Anda sedang membaca Pukulan Hukumbuletin mingguan tentang hukum musik dari Papan Iklan Promenawarkan kepada Anda lembar contekan lengkap tentang kasus-kasus baru yang besar, keputusan-keputusan penting, dan semua hal menyenangkan di antaranya. Untuk mendapatkan buletin di kotak masuk Anda setiap hari Selasa, berlangganan di sini.

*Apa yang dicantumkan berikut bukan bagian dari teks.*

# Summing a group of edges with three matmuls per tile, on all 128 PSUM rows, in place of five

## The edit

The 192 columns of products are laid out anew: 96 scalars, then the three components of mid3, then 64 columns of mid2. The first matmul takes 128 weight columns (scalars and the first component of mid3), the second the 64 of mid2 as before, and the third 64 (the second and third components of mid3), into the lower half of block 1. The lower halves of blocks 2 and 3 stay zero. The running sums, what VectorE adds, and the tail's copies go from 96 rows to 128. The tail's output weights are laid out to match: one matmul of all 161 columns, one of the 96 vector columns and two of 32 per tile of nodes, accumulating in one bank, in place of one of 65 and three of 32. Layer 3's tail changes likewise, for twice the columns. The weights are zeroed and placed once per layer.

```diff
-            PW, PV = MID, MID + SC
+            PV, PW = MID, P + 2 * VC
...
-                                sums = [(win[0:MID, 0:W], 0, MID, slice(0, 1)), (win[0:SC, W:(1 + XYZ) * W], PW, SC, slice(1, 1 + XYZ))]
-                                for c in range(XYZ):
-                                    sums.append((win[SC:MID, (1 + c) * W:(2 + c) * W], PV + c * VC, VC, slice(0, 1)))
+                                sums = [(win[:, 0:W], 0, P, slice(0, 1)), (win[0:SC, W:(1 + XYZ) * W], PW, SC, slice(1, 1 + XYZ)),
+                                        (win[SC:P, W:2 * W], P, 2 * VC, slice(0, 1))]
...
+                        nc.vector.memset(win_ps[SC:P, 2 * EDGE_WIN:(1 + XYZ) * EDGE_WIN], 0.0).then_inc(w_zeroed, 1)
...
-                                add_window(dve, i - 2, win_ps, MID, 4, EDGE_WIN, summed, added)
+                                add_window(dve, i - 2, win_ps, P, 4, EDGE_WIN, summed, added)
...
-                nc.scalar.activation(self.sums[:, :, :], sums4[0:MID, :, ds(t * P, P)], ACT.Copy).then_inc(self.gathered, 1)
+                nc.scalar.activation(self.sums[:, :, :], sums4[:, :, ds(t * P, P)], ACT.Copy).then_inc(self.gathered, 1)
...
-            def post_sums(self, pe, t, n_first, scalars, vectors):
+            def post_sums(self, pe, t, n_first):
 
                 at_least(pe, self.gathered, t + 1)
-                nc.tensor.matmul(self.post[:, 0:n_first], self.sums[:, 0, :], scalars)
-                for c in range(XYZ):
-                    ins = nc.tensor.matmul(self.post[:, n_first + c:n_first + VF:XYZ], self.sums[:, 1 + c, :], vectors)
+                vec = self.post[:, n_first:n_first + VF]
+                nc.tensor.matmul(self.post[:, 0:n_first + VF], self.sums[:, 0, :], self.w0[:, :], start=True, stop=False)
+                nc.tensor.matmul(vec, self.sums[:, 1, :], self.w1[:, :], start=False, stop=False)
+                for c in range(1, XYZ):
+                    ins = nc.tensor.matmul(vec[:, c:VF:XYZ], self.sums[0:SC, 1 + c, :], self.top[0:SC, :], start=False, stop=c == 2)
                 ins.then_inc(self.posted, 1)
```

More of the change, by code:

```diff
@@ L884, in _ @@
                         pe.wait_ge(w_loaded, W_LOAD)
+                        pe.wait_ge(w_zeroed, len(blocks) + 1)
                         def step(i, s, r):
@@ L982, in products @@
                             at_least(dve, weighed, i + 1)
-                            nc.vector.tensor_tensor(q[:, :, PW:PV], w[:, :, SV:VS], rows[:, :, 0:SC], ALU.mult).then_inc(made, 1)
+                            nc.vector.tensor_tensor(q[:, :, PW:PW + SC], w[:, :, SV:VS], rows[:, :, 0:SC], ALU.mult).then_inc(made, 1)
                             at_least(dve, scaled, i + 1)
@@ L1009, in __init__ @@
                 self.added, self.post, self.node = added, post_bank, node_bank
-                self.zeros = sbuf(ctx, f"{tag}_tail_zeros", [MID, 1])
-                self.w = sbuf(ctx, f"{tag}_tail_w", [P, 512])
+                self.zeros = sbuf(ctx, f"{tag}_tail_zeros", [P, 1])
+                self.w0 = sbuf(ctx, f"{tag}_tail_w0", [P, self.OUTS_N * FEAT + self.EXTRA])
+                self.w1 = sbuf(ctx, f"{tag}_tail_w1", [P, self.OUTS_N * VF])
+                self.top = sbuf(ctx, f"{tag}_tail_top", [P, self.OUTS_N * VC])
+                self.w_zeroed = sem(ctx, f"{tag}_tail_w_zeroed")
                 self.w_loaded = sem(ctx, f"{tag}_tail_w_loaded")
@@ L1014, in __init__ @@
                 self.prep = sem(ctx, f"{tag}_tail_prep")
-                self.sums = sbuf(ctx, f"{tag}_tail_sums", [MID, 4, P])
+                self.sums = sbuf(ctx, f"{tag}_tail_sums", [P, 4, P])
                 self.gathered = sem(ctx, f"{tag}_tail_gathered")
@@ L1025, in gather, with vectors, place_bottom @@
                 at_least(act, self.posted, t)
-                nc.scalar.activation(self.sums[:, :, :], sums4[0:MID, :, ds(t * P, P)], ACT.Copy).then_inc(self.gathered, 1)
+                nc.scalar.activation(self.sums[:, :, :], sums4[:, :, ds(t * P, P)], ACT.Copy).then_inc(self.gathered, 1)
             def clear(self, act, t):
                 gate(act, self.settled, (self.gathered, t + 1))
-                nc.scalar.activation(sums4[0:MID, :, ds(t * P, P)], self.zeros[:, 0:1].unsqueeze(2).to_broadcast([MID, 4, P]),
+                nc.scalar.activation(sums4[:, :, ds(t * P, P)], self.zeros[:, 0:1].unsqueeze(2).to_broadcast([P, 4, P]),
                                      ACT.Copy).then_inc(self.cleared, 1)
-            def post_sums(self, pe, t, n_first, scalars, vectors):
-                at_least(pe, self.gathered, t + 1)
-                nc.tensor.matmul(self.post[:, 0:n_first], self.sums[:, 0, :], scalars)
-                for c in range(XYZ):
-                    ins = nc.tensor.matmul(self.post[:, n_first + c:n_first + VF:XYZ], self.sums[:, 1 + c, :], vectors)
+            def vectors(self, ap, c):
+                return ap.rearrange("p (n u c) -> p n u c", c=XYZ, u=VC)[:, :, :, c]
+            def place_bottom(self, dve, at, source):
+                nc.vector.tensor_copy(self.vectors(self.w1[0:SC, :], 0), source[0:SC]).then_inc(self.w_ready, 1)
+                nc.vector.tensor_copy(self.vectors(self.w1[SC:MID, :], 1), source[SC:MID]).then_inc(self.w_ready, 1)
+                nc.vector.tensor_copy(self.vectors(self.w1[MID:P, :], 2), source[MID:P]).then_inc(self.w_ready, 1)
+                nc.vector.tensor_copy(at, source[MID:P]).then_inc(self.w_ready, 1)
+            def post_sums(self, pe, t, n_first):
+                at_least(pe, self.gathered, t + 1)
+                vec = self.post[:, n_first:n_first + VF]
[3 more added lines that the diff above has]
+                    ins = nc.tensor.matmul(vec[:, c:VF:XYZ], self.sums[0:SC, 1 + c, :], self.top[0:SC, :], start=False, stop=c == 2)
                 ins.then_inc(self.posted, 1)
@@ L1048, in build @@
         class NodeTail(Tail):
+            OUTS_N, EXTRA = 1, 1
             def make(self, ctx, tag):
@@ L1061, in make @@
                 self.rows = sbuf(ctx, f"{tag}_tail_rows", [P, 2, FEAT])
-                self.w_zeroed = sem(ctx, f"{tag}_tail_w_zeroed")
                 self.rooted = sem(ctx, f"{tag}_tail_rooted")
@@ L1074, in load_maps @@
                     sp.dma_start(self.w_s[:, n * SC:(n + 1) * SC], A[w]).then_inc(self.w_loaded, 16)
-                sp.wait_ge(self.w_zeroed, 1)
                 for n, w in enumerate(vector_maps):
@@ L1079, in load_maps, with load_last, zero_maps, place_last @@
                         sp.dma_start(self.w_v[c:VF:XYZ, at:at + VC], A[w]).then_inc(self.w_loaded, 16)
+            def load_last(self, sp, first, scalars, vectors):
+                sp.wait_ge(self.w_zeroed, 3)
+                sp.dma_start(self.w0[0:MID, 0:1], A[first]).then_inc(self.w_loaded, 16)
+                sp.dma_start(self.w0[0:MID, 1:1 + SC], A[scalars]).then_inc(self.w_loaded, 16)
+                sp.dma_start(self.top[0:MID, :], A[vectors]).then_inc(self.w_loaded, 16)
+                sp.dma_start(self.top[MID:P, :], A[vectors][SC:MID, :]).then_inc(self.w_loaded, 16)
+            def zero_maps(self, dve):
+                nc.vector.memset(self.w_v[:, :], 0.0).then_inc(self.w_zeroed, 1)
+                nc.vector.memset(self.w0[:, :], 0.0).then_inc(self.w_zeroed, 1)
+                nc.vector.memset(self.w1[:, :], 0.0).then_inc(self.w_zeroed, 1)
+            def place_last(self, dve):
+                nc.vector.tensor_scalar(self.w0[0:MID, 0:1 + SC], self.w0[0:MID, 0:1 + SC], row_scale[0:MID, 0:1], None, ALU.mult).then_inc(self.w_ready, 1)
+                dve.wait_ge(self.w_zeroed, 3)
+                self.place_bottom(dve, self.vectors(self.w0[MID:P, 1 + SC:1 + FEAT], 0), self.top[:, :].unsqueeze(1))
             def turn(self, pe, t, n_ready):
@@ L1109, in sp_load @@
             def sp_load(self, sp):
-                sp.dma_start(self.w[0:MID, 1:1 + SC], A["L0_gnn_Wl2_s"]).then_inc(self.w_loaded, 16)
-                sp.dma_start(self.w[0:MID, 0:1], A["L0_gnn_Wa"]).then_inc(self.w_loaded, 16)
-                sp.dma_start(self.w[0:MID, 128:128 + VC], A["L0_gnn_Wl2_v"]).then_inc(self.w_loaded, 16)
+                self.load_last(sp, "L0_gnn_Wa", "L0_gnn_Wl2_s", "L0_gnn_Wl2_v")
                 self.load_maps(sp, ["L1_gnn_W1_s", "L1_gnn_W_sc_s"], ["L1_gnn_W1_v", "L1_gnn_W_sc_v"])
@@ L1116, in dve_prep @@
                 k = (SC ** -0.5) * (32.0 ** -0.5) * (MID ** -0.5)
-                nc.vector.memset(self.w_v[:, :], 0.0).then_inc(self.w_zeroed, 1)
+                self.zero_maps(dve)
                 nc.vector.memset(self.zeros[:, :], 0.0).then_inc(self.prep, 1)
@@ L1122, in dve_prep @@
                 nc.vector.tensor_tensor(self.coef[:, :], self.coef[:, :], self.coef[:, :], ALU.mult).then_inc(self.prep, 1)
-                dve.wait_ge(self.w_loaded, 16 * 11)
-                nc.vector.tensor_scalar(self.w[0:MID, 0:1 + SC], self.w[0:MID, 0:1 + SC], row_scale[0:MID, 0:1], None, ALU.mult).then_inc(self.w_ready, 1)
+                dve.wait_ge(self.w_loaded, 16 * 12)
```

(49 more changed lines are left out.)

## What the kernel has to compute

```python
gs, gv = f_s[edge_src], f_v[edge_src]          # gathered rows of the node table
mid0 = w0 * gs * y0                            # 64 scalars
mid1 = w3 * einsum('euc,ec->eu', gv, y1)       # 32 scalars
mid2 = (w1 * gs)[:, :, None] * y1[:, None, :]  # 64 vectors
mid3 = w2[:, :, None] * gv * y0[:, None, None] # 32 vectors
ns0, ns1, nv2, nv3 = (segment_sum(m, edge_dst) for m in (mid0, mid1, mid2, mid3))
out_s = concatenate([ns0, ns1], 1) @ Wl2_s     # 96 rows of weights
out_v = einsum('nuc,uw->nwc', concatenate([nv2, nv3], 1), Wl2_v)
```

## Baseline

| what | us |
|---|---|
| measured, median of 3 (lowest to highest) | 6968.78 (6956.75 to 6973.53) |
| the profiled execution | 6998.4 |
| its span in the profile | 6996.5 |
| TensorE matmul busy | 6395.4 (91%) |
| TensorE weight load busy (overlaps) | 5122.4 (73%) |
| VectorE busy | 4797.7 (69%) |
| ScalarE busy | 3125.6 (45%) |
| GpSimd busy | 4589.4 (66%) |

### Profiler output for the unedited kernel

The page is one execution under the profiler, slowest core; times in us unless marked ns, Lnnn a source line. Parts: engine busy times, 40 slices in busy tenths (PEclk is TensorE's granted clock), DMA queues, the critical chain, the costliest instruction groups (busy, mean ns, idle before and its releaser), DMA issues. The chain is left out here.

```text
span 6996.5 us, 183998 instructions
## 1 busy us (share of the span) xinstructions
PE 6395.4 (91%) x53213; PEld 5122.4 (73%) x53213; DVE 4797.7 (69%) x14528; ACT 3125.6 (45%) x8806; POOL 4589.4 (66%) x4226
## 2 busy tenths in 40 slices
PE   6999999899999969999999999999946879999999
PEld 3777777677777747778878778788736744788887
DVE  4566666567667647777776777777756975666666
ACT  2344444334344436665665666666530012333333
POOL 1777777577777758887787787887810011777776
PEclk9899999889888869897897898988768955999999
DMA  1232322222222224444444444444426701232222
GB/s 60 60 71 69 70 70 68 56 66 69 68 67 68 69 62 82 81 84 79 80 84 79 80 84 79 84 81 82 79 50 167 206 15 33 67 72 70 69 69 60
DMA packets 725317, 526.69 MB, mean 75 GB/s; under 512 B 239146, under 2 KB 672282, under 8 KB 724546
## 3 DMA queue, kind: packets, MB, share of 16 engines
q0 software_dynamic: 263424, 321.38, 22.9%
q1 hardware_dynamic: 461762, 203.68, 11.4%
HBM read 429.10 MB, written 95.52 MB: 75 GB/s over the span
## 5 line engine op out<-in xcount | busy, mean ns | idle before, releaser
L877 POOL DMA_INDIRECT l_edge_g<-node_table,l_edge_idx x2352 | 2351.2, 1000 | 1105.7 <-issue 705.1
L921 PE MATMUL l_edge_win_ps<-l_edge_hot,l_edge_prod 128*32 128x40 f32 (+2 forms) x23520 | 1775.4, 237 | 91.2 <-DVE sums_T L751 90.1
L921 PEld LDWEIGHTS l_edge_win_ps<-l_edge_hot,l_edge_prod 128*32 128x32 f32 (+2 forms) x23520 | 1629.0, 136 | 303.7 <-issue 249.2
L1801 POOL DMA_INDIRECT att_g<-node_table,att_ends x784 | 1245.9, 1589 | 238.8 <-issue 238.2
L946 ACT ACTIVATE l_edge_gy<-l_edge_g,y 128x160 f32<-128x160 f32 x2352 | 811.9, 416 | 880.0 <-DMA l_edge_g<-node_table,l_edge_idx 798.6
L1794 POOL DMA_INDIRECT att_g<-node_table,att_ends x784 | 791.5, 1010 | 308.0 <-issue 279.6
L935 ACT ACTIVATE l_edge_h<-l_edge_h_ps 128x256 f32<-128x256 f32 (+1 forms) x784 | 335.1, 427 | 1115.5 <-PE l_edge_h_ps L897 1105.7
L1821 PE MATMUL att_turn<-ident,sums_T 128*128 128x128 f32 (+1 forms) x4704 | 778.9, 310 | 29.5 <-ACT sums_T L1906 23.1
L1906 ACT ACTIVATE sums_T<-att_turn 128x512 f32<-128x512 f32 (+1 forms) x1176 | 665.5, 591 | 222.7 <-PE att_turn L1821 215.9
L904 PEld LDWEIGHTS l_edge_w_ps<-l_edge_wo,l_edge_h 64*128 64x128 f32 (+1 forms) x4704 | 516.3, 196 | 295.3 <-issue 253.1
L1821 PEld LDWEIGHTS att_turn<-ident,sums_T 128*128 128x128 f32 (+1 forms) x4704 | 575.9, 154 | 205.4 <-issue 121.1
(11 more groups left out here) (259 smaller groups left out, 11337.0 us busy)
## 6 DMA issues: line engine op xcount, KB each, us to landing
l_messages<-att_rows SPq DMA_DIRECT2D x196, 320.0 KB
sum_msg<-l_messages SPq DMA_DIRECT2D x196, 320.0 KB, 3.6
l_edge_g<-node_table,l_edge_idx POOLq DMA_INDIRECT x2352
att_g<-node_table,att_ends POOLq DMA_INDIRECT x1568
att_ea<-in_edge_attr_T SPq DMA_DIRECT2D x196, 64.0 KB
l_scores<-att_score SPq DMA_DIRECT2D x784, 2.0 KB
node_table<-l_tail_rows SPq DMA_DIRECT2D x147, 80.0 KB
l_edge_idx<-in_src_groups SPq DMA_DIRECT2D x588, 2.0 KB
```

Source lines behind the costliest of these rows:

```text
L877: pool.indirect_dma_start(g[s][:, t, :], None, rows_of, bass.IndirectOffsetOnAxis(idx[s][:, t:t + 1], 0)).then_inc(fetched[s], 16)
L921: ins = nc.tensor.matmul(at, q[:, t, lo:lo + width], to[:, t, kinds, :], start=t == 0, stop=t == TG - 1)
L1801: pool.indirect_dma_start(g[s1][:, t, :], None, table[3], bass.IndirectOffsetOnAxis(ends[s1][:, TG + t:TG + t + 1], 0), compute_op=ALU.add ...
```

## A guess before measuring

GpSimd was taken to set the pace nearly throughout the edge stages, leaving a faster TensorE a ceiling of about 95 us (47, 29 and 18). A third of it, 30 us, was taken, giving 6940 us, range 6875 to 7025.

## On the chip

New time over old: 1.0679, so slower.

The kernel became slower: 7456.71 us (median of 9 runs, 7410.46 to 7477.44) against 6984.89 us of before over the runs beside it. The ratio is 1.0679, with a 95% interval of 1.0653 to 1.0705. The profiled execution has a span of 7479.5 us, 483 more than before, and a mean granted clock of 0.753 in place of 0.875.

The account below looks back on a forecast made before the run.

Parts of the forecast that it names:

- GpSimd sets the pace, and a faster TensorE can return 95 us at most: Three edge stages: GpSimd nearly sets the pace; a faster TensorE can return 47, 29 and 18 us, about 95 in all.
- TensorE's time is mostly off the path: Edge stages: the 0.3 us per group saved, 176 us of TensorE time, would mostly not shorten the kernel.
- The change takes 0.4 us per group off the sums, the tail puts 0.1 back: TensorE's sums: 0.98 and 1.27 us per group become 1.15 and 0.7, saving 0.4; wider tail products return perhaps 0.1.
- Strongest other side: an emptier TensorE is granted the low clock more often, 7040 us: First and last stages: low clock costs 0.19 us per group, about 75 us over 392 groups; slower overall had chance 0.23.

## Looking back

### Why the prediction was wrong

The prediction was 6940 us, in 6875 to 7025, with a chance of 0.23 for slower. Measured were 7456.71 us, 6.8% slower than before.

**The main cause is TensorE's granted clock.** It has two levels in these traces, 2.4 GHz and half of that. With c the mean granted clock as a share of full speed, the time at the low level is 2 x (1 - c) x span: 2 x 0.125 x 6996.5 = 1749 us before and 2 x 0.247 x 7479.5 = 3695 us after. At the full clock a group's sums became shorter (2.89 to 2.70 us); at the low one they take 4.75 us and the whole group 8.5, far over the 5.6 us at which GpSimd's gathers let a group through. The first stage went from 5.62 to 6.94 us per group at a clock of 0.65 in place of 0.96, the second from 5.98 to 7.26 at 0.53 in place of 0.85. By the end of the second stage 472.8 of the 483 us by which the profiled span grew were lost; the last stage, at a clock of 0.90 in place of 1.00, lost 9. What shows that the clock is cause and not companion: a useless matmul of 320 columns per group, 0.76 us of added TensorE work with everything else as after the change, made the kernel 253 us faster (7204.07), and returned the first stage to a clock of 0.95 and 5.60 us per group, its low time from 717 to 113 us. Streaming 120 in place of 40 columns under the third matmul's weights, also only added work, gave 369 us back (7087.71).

Berita utama lainnya minggu ini…
–Jeans Baru dan mitra label mereka ADOR dan HYBE dituntut di AS atas tuduhan bahwa lagu hit mereka pada tahun 2024 “How Sweet” melanggar hak cipta lagu demo sebelumnya.
–Taylor Swiftpengacara ditembakkan kembali pada gugatan merek dagang atas albumnya Kehidupan Seorang Gadis Panggungdengan alasan bahwa penuduhnya hanya mencoba untuk “mendapatkan perhatian fandom Ms. Swift demi keuntungannya sendiri”.
-Berbicara tentang Taylor dan hukum merek dagang: Papan iklanRachel Scharf mendalami banyak sekali merek dagang Swift — dari ‘Swiftie’ hingga ‘Taylor’s Version’ hingga nama-nama kucingnya.
-Grup Musik Universal mengajukan bandingnya di dalam Garam-N-Pepatawaran untuk mengambil kembali kepemilikan rekaman master mereka, dengan alasan bahwa hak penghentian menurut undang-undang hak cipta tidak bersifat mutlak.
-Hari setelah Ye (sebelumnya Kanye Barat) mengambil posisi sebagai saksi untuk bersaksi bahwa “banyak orang mencoba mengambil keuntungan dari saya,” juri memerintahkan dia untuk melakukannya membayar ganti rugi enam digit atas sampel yang tidak jelas dalam versi awal lagu pemenang Grammy “Hurricane” dari albumnya yang menduduki puncak tangga lagu Sebuah luka.
-Seorang pria Atlanta dituduh mencuri musik yang belum pernah dirilis Beyonce mengambil kesepakatan pembelaan dan mengaku bersalah pada malam persidangan dengan imbalan hukuman yang lebih ringan yaitu dua tahun penjara.
–Ranting FKA adalah dituntut karena pelanggaran merek dagang oleh band indie bernama The Twigs, dua bulan setelah bintang tersebut mengajukan kasus pencegahan yang mengklaim band tersebut mengancam akan menuntutnya.
-Gubernur Maryland Kami Moore ditandatangani secara resmi Undang-Undang Perlindungan Ekspresi Kreatif Artis (PACE), sebuah undang-undang baru yang membatasi kapan jaksa dapat mengandalkan lirik rap sebagai bukti kriminal.
–Kardi B menuduh Tasha K melanggar perintah pembungkaman dengan mengejek mantan suaminya di depan umum Mengimbangi atas dugaan masalah perjudiannya, yang terbaru dalam pertarungannya selama bertahun-tahun dengan blogger gosip tersebut.
–Jason Derulo won keputusan juri menolak klaim musisi sesi Matthew Spatola bahwa dia berhutang kredit penulisan dan produksi pada lagu “Savage Love” yang menduduki puncak tangga lagu tahun 2020.
–Daz Dillingerproduser Death Row Records yang berkolaborasi dengannya Tupac Shakurdiklaim masuk gugatan baru bahwa harta milik ikon rap itu telah membebaninya dengan royalti.
–Akankah Smith won perintah pengadilan mengajukan gugatan pelecehan seksual yang diajukan oleh pemain biola elektrik yang tampil dalam tur Based on a True Story tahun lalu.
–YA Melly sekali lagi ditolak pelepasan obligasi saat dia menunggu persidangan di Florida dalam kasus pembunuhan ganda yang sudah berlangsung lama – sebuah keputusan yang menurut pengacaranya patut “tidak dipercaya dan menimbulkan kemarahan.”